Let's say we have a free fall problem. Gravity for most daily life purposes is a constant force. It doesn't matter if we are at ground level or flying at 10 km of altitude. For distances between planets or stars we can't treat gravity as a constant force because with large distances the force decreases. Suppose a person jumps from a plane flying at 2 Km of altitude, parallel to the ground. The initial vertical velocity is zero. Over time the person accelerates. Without numbers, what we can already assume is that the acceleration is positive because the person is falling and gaining velocity.

Which graph better represents acceleration x time during a free fall?

The first one could be the result of reversing the orientation of the vertical axis, but it's also a misconception. With the person falling down, one could naturally think that the graph that best describes such motion is a straight line going down. The question is about acceleration, not a trajectory!

The third one is a confusion between velocity and acceleration. We often use both interchangeably in daily life without much trouble. But we often also forget that acceleration due to gravity is a constant. Velocity is increasing during the free fall, but the acceleration is not.

The correct graph for acceleration x time for free fall is graph 2.

Non-linear graph

Now which graph better represents distance x time during a free fall?

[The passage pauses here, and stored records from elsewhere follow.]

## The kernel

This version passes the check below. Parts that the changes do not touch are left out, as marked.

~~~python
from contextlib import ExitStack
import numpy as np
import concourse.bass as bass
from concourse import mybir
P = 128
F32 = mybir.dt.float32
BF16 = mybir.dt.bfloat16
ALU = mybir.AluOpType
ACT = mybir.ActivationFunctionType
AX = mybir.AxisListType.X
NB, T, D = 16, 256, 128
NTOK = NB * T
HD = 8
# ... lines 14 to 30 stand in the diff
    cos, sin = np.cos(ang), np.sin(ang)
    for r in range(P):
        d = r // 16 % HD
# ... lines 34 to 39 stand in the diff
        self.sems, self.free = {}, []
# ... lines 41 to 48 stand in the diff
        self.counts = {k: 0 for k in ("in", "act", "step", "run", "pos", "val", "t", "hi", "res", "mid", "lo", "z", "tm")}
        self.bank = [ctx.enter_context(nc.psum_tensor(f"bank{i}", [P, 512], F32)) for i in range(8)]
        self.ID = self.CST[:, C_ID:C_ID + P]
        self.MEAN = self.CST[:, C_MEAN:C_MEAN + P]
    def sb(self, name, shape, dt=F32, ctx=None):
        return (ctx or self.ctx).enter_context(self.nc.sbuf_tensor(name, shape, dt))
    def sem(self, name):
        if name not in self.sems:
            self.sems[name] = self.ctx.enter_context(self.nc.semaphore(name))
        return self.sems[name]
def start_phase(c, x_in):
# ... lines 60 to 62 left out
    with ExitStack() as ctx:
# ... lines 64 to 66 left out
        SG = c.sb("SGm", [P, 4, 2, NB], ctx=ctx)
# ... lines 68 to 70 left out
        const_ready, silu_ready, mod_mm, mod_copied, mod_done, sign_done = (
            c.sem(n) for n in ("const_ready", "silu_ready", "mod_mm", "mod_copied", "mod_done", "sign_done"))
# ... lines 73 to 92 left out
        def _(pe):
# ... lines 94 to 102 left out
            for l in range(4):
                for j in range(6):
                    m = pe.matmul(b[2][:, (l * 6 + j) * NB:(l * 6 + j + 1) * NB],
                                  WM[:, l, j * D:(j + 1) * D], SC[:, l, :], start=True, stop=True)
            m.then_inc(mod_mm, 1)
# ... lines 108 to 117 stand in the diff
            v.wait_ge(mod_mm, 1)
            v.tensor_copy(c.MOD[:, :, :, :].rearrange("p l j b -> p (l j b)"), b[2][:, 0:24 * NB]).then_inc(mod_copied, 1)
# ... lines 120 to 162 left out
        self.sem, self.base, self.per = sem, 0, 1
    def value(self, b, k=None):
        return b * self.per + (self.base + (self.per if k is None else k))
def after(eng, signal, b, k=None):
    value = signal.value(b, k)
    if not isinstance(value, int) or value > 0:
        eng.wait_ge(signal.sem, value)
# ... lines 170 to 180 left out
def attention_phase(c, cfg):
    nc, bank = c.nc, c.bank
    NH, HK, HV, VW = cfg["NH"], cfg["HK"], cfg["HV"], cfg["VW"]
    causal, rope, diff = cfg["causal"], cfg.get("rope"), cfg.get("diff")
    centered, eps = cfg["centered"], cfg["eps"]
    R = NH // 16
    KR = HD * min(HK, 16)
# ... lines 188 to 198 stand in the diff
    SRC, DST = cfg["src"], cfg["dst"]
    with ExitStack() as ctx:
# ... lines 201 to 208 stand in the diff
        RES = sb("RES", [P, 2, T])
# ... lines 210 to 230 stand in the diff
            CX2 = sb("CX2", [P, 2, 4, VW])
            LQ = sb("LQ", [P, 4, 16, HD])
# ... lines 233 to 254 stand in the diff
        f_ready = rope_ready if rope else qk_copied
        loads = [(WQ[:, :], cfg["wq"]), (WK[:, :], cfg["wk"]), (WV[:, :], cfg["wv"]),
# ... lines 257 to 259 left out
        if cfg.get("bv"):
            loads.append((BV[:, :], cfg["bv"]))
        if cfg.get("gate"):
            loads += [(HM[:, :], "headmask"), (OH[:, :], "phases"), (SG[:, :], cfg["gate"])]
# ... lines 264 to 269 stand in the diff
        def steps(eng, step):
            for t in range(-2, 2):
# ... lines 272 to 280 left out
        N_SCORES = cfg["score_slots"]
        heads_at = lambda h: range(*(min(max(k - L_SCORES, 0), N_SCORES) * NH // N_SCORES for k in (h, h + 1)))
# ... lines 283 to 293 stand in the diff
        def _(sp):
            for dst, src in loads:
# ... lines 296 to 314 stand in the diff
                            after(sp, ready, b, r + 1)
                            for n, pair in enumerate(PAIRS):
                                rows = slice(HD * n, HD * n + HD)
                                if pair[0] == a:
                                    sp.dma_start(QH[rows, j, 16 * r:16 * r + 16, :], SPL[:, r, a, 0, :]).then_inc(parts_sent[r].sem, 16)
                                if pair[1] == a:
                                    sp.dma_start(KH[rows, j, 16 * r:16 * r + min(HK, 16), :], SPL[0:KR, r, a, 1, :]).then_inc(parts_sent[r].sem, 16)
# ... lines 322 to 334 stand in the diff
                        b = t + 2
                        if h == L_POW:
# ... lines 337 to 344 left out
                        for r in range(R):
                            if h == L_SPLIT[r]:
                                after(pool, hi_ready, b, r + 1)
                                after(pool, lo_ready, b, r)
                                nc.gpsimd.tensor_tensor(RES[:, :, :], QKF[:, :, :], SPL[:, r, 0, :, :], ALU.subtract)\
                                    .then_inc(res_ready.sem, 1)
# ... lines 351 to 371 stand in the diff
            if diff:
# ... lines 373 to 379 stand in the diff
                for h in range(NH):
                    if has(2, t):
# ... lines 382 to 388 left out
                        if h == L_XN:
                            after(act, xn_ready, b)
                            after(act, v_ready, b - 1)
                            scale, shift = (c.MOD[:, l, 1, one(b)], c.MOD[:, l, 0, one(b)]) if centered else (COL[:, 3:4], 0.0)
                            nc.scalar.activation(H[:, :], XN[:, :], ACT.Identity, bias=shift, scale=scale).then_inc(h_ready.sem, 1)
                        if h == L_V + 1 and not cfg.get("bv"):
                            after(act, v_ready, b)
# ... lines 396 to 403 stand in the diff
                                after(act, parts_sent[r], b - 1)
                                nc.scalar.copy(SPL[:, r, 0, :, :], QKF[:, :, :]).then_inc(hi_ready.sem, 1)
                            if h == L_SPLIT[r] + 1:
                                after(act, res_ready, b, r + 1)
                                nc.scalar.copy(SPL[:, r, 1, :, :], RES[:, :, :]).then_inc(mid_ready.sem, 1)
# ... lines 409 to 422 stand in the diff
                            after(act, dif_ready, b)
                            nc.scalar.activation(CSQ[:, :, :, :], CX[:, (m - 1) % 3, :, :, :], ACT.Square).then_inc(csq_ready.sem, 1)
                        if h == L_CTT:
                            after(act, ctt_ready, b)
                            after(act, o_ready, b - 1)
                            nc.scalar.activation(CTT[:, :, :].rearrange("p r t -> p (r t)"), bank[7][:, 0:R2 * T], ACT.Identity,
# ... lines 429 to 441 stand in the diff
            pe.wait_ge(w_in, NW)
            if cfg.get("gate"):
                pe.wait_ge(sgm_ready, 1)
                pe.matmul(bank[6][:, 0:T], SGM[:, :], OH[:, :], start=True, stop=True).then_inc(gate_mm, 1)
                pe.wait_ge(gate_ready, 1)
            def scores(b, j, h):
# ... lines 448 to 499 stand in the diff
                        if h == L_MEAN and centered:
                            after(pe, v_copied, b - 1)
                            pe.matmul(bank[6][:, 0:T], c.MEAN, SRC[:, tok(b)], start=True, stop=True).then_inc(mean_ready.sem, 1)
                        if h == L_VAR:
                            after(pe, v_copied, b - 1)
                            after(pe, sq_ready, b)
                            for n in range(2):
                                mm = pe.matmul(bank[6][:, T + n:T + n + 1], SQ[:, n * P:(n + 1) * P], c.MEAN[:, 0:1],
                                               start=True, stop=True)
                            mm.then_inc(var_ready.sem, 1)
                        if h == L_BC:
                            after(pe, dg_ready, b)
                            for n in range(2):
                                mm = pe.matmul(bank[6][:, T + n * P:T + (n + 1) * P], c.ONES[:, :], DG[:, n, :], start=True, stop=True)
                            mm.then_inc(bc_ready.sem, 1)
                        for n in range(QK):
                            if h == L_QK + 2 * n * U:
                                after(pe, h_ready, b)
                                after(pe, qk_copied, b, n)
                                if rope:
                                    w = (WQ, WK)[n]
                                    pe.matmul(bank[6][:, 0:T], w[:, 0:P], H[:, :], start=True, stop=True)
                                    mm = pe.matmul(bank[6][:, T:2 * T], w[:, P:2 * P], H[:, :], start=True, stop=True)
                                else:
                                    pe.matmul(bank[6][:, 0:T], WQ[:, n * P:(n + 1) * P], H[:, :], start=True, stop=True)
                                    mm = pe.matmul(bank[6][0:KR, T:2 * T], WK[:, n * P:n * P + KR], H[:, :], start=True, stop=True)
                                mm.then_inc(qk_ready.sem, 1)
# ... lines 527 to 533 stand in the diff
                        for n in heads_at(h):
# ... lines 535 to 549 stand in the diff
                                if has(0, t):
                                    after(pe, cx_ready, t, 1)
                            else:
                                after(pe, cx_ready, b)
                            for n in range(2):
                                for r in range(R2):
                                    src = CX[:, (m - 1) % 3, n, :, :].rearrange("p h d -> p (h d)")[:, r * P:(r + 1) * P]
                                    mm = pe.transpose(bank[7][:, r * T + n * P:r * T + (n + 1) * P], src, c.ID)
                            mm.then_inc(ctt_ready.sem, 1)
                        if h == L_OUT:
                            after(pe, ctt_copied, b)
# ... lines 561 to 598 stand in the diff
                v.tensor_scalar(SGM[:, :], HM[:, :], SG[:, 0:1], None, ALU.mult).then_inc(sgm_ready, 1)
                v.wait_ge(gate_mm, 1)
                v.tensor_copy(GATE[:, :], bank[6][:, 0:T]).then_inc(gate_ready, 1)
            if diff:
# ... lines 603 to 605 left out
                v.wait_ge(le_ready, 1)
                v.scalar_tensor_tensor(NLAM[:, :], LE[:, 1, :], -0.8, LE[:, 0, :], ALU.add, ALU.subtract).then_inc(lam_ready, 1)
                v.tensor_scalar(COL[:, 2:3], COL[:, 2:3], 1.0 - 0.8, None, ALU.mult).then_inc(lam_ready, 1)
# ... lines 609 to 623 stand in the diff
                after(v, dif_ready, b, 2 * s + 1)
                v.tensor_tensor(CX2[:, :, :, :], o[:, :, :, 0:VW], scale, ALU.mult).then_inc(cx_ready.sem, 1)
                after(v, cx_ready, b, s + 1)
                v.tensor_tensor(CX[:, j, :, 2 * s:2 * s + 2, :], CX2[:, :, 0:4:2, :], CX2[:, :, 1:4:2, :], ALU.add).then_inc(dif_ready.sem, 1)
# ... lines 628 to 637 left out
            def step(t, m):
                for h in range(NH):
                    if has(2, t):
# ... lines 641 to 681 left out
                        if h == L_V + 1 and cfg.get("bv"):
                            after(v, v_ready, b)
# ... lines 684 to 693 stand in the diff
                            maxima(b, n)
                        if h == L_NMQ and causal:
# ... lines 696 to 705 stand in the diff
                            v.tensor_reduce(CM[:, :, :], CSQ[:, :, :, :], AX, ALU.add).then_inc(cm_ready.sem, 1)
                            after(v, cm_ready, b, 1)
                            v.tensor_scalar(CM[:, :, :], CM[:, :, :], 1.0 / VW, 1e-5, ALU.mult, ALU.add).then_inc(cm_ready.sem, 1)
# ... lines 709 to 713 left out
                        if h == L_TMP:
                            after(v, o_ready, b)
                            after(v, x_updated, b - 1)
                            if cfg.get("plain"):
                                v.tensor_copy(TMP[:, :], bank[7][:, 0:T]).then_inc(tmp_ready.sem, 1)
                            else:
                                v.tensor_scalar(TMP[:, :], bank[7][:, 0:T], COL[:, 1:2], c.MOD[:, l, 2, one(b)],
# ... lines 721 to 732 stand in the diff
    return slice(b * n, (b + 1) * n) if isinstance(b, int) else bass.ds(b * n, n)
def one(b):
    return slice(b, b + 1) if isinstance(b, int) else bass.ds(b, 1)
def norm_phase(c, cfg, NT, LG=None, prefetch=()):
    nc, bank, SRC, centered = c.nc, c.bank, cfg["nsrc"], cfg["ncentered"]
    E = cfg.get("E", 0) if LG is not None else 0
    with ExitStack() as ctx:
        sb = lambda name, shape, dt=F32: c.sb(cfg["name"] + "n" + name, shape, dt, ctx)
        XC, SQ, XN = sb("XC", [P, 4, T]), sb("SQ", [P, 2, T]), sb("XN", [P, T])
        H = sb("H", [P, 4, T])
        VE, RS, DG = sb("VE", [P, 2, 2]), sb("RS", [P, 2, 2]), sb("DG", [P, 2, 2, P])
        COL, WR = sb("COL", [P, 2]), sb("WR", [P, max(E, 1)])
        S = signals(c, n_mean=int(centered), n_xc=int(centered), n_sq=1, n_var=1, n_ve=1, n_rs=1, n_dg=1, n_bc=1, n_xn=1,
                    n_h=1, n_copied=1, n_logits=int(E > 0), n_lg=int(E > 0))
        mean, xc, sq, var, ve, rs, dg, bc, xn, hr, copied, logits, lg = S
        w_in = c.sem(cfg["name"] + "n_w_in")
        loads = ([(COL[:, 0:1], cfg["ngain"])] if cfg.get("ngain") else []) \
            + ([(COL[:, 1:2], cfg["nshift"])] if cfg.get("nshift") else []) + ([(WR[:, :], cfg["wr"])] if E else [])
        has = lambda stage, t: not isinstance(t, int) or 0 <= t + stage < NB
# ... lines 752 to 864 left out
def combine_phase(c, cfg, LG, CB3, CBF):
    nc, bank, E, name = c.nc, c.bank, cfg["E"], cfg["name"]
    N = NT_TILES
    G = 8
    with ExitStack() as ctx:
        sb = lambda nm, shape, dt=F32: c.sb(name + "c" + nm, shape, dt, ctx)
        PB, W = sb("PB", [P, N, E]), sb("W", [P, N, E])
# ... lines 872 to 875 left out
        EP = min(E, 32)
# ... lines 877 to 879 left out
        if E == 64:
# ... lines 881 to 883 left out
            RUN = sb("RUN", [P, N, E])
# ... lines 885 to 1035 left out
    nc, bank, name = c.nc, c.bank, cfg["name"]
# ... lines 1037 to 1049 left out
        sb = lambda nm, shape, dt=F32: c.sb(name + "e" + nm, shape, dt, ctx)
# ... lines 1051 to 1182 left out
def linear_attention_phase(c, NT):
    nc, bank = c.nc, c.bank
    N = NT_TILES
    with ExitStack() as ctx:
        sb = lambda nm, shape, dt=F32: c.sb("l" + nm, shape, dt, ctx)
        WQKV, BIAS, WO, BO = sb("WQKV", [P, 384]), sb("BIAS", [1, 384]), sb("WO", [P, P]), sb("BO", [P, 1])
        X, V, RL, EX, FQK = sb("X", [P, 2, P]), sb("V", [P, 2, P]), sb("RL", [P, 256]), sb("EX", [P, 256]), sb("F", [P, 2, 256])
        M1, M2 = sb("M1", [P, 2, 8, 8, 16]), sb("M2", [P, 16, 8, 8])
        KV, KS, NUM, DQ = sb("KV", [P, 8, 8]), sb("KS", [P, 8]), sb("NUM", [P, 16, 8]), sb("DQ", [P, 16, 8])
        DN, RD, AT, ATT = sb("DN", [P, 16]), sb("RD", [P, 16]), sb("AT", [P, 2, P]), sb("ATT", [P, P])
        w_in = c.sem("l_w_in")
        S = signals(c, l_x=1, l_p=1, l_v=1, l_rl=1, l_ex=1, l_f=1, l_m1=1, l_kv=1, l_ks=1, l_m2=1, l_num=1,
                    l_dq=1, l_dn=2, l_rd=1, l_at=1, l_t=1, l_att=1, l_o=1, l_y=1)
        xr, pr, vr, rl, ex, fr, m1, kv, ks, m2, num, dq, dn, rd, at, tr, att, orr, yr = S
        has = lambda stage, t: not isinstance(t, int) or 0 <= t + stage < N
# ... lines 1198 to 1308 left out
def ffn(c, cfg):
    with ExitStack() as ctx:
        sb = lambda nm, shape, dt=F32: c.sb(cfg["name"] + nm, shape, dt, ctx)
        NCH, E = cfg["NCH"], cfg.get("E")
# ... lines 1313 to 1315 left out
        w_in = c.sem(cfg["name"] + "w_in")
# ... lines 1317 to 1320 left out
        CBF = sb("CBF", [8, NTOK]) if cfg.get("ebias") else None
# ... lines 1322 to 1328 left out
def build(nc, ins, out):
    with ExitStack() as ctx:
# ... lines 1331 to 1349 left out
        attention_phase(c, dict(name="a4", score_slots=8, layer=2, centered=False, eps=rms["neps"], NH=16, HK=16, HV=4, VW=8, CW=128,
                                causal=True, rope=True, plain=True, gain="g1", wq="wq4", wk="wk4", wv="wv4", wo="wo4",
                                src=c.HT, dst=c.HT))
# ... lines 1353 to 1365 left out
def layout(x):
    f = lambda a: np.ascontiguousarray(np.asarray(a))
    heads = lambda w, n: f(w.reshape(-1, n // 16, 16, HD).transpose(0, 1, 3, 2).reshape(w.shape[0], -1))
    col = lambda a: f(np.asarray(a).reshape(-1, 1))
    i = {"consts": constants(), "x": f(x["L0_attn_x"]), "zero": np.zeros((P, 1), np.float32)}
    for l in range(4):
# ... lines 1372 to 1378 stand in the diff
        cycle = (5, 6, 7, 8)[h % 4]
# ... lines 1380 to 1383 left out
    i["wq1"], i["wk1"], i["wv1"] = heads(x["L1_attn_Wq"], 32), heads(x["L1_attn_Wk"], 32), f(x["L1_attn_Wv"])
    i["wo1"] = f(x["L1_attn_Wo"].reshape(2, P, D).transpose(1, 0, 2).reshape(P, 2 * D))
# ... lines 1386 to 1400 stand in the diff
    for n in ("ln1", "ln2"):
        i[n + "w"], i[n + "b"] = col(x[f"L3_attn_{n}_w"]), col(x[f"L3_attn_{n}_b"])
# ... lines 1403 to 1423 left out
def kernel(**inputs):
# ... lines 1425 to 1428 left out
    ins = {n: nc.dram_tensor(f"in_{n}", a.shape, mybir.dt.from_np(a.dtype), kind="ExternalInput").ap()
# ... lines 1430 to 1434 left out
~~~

A common mistake is to make the association between a trajectory that is a straight line and the graph. The parabola means that the rate of change of the distance from the starting position is not linear. For each instant of time, the distance increases with the square of it. I think that this is where some confusion happens. Distance is measured in meters or any multiple of it. The fact that the variation of distance over time is non-linear is not related to the unit having or not having a square in it. Over time the velocity increases during the free fall. As such, for each second that passes, the distance travelled keeps increasing faster and faster.